Privatise banks instead of wasting taxpayer money: RBI dy governor Acharya

State-owned banks need tough and prompt corrective action, including infusion of private capital, asset sales, mergers and divestments, to resolve the current stress in asset quality, RBI deputy governor Viral Acharya has said.

Viral AcharyaInstead of the government scurrying for funds to capitalise bad loan-saddled lenders, re-privatising nationalised banks would be a better option, Acharya said while addressing an FICCI women's wing event in Mumbai last evening.

"Perhaps re-privatising some of the nationalised banks is an idea whose time has come ... this would reduce the overall money government needs to inject as bank capital," Acharya said,

Such a move, he said, will also help preserve government's 'hard-earned fiscal discipline' that has made the country a 'darling' for foreign investors along with stable inflation outlook and the diverse nature of the growth engine.

Most of the state-run lenders were private entities before Prime Minister Indira Gandhi decided to nationalise these in 1969, Acharya pointed out, adding that there is nothing that prevents to divest stakes to get these banks in shape. It has done so with various other state-run undertakings, he added.

He said government control only restricted banks' reach, confounded governance issues and these combined with interference by governments resulted in PSBs ending up with disproportionate size of bad assets.

On prompt corrective action (PCA), Acharya said there is a case for showing "tough love" to undercapitalised banks and make them adhere to the revised PCA rules including restrictions on deposit taking and lending.

"This will ensure a gradual run-off of such banks, and encourage deposit migration away from the weakest public sector banks to healthier public sector banks and private sector banks," Acharya said.

Acharya said that healthier state-run banks missed an opportunity in 2013 when their asset quality was much better and could raise private capital by going for a deep discounted rights issue, but can do so again to reduce stress on the government.

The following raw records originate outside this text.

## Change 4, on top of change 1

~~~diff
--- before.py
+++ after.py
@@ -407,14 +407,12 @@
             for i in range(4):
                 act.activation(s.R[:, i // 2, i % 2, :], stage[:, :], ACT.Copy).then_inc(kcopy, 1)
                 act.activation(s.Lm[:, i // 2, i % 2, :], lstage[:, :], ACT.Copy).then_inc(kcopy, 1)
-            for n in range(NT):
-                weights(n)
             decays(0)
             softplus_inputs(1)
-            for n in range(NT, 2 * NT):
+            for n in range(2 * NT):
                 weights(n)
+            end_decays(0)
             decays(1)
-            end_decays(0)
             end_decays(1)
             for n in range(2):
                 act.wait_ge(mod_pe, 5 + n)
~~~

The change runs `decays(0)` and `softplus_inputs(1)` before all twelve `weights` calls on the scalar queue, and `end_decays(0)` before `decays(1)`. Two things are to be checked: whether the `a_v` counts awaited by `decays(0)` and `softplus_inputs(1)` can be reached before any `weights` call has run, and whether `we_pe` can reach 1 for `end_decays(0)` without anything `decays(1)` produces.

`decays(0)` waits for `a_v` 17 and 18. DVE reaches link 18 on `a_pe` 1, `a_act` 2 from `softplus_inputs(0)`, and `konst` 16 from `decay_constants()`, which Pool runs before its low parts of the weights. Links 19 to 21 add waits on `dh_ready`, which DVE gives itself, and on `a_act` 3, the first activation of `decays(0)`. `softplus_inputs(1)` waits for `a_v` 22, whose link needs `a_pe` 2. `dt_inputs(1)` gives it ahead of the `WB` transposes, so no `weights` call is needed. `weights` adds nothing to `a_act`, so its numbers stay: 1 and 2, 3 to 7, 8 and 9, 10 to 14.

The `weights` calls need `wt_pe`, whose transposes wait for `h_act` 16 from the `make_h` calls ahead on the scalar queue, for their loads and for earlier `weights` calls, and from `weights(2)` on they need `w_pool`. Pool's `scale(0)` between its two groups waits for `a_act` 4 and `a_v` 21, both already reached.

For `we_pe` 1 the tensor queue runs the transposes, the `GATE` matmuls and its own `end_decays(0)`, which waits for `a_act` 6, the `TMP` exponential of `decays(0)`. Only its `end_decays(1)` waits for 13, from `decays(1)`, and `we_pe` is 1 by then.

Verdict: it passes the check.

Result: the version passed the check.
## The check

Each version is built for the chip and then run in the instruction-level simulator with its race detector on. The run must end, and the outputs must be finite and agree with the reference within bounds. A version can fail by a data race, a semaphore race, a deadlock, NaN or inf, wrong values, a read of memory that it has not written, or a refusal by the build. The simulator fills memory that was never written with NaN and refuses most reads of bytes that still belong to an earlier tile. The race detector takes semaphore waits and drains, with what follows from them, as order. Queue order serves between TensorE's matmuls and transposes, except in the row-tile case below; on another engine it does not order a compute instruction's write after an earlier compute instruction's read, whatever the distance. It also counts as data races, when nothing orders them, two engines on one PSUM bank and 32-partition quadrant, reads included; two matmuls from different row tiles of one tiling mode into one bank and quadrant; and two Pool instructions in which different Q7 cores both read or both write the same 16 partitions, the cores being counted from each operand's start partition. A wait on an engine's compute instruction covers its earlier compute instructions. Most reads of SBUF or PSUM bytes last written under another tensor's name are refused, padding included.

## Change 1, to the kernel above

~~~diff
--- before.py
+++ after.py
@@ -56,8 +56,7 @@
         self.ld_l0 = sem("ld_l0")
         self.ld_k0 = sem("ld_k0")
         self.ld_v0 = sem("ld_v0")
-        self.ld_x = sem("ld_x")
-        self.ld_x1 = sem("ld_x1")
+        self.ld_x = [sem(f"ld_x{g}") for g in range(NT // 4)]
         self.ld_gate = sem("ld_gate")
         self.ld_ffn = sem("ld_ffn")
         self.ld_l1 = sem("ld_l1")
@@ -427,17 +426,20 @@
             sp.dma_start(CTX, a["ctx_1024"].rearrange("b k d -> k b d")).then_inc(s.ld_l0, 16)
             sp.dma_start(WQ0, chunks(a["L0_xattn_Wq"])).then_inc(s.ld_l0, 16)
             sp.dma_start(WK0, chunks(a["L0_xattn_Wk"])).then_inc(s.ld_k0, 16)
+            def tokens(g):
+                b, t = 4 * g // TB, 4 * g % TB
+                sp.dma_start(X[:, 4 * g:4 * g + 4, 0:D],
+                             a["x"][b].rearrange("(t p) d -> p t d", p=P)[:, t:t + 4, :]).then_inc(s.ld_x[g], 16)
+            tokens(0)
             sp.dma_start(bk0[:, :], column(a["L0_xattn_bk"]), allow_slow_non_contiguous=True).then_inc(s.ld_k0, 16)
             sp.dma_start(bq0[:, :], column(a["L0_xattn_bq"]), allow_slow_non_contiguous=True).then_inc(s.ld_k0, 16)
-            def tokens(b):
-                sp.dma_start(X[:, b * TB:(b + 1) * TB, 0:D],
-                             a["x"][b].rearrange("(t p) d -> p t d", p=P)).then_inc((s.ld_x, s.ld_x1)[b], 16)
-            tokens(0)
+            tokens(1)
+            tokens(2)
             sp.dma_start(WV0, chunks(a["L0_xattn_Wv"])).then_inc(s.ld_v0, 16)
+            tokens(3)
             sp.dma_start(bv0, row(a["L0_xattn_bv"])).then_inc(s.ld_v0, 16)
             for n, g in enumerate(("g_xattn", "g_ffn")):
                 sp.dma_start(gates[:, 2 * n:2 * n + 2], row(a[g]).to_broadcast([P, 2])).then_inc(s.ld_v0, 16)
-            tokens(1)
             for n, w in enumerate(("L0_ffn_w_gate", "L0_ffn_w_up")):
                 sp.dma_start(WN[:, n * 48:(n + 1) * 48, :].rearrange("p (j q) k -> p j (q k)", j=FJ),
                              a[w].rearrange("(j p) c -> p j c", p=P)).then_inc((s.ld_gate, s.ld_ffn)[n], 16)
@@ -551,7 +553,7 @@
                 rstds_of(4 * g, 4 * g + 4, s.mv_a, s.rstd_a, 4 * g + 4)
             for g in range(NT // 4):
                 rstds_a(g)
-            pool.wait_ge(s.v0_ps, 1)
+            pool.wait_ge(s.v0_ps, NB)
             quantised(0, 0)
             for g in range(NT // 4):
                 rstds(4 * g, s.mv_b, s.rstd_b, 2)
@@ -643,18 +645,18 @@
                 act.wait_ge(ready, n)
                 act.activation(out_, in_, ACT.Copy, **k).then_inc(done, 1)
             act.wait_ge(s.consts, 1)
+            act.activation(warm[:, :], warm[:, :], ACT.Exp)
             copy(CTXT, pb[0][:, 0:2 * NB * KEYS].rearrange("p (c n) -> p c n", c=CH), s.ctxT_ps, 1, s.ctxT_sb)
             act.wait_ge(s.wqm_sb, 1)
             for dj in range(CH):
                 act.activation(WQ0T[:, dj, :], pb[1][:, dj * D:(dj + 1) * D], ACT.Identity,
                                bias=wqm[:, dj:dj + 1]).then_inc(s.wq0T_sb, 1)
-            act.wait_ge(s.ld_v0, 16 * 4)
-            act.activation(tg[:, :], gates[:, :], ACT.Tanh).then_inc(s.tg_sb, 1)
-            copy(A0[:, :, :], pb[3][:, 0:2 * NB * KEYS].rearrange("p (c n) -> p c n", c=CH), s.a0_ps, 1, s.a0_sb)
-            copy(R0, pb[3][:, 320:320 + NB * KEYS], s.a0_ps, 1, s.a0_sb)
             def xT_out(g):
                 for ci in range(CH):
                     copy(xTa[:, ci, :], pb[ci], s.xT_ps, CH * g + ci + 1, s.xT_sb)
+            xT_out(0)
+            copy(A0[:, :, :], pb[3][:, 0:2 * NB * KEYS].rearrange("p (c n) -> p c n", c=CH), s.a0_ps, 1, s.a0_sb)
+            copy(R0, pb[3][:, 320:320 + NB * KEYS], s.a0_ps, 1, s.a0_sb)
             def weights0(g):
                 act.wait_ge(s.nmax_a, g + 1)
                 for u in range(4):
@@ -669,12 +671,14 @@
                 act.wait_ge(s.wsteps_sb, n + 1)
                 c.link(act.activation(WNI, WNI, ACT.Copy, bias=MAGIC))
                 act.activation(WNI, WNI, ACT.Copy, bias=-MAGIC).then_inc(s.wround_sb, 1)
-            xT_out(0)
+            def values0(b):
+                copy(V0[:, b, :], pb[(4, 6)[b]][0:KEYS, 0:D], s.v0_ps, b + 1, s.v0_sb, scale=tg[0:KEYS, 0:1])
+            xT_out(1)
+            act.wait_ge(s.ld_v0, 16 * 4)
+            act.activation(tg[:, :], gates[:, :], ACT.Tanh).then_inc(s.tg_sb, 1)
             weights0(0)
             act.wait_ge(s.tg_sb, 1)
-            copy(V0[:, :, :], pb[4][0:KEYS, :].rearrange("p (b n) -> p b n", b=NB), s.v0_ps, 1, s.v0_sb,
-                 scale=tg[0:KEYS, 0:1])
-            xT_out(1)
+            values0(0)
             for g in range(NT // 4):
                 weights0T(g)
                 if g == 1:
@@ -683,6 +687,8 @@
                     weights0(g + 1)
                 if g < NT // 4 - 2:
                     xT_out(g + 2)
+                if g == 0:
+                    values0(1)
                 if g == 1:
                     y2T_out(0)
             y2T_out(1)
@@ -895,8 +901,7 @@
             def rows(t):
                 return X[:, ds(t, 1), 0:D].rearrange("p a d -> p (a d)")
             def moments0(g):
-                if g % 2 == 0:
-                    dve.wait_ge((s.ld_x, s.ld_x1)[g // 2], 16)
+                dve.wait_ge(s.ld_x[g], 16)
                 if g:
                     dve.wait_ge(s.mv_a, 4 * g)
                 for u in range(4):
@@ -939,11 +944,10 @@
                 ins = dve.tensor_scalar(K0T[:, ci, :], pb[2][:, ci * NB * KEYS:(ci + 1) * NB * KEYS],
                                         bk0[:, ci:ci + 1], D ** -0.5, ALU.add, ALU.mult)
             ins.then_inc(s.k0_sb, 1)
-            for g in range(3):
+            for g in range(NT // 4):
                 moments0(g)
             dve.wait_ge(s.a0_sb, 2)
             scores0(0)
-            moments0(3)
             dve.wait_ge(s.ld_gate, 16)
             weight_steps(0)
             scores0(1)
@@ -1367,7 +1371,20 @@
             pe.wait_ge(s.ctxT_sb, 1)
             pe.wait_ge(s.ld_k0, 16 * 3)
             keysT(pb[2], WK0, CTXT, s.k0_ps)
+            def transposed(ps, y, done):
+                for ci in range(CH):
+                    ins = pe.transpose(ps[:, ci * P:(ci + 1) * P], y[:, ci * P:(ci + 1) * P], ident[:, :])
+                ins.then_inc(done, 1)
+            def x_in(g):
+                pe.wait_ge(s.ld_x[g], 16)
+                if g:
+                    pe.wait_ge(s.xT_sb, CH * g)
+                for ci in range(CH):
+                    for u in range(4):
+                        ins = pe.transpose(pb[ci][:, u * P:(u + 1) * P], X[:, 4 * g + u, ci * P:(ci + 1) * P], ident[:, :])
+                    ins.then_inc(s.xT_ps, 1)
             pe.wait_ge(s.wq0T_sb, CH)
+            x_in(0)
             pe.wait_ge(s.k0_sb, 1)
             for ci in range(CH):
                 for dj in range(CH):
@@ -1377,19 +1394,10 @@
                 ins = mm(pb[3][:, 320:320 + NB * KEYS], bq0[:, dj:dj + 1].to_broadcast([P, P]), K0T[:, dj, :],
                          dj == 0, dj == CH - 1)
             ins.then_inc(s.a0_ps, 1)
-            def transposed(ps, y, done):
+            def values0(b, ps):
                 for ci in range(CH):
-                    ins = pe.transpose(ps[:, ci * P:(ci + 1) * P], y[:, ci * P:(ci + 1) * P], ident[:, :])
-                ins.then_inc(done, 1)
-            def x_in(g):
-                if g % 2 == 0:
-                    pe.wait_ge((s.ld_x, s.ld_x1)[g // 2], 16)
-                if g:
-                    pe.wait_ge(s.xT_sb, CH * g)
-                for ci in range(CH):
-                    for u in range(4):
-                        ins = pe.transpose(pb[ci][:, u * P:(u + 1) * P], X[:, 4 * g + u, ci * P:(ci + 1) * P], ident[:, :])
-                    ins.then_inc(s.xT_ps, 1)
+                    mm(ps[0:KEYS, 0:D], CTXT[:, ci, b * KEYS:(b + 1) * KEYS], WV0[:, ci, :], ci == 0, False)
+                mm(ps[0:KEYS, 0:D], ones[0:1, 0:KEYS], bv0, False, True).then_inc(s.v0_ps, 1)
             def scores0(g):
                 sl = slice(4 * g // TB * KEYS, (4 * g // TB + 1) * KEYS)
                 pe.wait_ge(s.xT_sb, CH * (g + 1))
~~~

''The healthier public sector banks could have raised private capital by issuing deep discount rights in 2013, and some can still do so now. They must be required to do this to share the government's burden of recapitalising banks. It might be a good way to restore some discipline and get the bank shareholders, boards and management to more seriously care about the quality of lending decisions.''

On asset quality, Acharya said, some banks will have assets or loan portfolios that are in good enough shape to be sold in the market. Modern banks no longer just make bank loans but also hold non-core assets such as insurance subsidiaries, market-making divisions, foreign branches etc.

Such non-core assets can be readily sold. Other assets could be collected across banks and organised into different risk profiles, so as to build transparency and trust with healthier banks and other intermediaries with an interest in purchasing them. Such asset sales can generate some of the needed recapitalisation.

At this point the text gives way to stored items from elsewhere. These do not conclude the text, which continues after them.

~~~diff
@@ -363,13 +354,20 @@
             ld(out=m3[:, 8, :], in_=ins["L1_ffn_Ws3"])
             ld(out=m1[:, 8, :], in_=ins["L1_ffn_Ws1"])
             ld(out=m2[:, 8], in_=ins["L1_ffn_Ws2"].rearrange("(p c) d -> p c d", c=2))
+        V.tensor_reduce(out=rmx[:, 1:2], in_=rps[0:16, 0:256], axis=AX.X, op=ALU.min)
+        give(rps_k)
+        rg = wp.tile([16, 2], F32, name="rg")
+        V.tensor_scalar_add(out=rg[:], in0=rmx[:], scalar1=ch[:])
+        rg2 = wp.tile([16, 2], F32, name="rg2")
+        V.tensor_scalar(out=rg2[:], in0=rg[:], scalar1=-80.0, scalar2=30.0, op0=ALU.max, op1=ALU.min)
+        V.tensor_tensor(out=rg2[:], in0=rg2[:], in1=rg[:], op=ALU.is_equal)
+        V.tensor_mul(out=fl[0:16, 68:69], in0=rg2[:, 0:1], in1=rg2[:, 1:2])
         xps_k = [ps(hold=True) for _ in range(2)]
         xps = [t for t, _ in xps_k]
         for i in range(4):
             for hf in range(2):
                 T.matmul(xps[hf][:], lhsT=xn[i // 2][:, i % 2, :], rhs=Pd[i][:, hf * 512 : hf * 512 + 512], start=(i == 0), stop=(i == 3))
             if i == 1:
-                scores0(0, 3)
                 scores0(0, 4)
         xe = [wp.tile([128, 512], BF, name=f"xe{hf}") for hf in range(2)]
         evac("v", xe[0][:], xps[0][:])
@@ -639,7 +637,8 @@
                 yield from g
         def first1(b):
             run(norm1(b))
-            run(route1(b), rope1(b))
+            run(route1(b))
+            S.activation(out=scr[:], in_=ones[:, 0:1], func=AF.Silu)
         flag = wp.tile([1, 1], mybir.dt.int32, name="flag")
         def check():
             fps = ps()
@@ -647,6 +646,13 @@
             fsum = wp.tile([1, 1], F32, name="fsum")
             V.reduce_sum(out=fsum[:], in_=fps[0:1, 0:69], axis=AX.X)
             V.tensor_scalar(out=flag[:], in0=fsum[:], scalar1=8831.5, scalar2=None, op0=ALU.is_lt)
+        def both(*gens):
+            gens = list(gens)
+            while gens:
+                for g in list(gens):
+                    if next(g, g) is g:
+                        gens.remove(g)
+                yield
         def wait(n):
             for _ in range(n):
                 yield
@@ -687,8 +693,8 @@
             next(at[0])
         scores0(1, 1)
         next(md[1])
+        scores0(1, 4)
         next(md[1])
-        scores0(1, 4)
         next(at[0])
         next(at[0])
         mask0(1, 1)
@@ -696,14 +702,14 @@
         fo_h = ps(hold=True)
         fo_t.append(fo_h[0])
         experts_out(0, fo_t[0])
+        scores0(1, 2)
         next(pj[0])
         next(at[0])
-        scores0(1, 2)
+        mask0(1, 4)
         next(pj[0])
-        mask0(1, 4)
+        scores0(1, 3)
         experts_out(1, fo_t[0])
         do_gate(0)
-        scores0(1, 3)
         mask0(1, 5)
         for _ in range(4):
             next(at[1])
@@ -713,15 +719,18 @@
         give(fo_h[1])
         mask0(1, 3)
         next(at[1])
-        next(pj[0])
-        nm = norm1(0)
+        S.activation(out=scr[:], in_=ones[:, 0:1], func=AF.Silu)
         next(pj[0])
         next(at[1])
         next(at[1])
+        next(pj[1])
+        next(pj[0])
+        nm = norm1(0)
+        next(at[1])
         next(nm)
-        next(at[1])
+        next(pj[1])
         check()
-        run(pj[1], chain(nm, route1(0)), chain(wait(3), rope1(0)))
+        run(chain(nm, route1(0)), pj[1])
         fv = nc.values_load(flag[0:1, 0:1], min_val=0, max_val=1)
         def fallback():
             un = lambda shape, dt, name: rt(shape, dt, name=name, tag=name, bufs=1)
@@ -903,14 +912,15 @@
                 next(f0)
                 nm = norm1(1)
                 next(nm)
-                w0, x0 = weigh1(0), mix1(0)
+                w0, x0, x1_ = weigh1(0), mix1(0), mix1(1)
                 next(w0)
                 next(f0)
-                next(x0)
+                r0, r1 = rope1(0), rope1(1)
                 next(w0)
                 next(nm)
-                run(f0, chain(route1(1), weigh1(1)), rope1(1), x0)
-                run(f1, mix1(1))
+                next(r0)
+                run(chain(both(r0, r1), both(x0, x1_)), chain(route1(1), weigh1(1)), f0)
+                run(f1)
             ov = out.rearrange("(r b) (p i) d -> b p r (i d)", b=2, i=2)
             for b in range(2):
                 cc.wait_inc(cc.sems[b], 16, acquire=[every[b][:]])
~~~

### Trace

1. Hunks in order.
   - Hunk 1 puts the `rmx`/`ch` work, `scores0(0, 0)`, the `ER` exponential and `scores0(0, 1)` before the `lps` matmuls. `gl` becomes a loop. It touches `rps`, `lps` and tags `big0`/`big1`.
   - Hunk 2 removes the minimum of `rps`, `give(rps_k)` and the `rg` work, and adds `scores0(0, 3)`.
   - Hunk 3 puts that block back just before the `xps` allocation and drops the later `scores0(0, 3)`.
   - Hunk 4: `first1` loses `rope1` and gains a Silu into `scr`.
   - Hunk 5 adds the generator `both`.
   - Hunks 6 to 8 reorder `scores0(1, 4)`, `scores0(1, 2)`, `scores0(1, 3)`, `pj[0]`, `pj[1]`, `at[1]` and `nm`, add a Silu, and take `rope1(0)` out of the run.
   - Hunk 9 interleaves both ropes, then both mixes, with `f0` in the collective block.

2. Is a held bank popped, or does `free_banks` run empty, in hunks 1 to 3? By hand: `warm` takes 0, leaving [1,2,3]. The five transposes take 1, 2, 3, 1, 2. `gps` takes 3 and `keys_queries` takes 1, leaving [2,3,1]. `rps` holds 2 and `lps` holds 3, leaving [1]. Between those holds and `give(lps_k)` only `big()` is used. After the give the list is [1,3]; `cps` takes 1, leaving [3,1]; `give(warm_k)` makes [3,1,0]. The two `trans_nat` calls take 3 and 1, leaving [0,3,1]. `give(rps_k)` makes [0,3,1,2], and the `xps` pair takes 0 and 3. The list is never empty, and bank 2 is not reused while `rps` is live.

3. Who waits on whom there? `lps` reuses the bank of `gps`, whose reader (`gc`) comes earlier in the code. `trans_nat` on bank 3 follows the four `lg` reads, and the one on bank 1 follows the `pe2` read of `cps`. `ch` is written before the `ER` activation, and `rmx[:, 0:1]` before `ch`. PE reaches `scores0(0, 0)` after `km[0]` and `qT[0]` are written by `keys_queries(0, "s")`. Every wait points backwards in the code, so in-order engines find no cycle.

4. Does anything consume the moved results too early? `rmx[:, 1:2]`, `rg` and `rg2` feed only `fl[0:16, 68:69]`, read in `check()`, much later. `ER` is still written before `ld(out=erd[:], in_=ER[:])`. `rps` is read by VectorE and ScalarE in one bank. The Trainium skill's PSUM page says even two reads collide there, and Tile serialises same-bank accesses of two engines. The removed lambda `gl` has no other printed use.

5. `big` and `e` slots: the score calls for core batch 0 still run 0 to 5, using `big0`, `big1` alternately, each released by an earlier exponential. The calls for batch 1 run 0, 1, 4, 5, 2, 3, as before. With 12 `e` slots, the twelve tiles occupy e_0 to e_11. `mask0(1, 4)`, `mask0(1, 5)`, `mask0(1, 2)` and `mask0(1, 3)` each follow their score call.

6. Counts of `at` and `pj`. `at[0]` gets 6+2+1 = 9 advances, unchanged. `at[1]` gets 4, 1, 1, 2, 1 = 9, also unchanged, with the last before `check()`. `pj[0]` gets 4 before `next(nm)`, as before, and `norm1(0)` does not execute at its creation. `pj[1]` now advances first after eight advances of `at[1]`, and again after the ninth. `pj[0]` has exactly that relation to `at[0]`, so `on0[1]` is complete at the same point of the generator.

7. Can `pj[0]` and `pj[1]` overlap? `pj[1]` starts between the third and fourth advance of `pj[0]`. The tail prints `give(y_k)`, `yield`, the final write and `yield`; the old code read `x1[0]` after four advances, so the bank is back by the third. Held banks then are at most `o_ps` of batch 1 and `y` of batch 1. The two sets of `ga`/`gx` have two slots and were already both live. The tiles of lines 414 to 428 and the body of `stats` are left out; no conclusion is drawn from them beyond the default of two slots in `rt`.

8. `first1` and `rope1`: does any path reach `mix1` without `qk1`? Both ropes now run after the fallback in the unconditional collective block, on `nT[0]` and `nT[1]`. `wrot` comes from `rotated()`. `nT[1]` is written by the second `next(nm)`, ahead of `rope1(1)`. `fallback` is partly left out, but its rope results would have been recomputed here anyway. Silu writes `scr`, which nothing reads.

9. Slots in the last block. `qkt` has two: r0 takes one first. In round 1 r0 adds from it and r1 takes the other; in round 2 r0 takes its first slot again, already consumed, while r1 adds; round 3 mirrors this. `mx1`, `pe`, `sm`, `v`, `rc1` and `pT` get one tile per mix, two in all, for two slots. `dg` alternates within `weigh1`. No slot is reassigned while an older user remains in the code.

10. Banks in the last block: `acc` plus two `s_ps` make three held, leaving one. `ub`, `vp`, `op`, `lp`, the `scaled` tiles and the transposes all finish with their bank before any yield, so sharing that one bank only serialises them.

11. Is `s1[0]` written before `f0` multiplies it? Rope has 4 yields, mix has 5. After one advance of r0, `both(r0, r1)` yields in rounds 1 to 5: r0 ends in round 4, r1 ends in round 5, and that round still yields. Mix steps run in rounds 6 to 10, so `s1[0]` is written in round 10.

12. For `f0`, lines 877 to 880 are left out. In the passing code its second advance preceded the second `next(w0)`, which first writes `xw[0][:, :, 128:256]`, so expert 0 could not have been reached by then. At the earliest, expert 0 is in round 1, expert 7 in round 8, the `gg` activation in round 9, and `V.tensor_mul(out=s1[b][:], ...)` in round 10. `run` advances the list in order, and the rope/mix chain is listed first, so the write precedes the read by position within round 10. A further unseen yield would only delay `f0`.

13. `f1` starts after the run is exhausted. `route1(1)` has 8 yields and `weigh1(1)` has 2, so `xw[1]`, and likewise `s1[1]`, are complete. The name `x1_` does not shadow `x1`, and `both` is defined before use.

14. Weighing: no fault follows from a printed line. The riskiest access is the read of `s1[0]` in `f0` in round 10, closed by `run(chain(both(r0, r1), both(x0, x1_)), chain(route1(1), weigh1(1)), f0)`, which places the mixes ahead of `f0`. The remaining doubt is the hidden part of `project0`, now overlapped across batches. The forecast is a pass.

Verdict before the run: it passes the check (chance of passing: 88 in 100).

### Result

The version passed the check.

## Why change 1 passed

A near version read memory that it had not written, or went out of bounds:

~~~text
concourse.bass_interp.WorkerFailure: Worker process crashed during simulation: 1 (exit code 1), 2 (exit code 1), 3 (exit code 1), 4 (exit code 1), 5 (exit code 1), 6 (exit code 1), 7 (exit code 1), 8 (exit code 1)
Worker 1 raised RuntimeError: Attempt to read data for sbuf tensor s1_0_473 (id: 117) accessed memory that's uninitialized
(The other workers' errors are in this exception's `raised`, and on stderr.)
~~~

On bank mergers to create stronger banks, Acharya said, it may be true that the country has too many public sector banks. The system will be better off if they are consolidated into fewer but healthier banks.

Some of the responsibilities can be delegated to cooperative banks and micro-finance institutions to provide community-level banking, he pointed out.

Such mergers and fresh capital injections, however, should be used as an opportunity to rejig management responsibility away from those who have under-performed or dragged their feet the most.
Besides, synergies in lending activity and branch locations could be identified to economise on intermediation costs, allowing sales of real estate where branches are redundant.

Voluntary retirement schemes (VRS) can be offered to manage headcount and usher in a younger, digitally-savvy talent pool into these banks. Historically, bank stress of the order we face has almost always involved significant bank restructuring.

He said that the IMF's recent report on global financial stability also highlighted the problem by flagging industrial sector as one of the most heavily indebted in the world.

In the report, IMF lists domestic banks as "worse- off" compared to other emerging economy peers because of the "little bank capital" set aside to provide for losses on its NPAs, Acharya said.

"A bank not keeping adequate capital buffer to absorb losses on its loans that are more or less known to be arriving soon is akin to not preparing to rescue with emergency a person who has slipped off the terrace of a skyscraper, and instead in the midst of his almost surely fatal descent, hoping that the laws of gravity would somehow freeze and work differently this time," Acharya warned.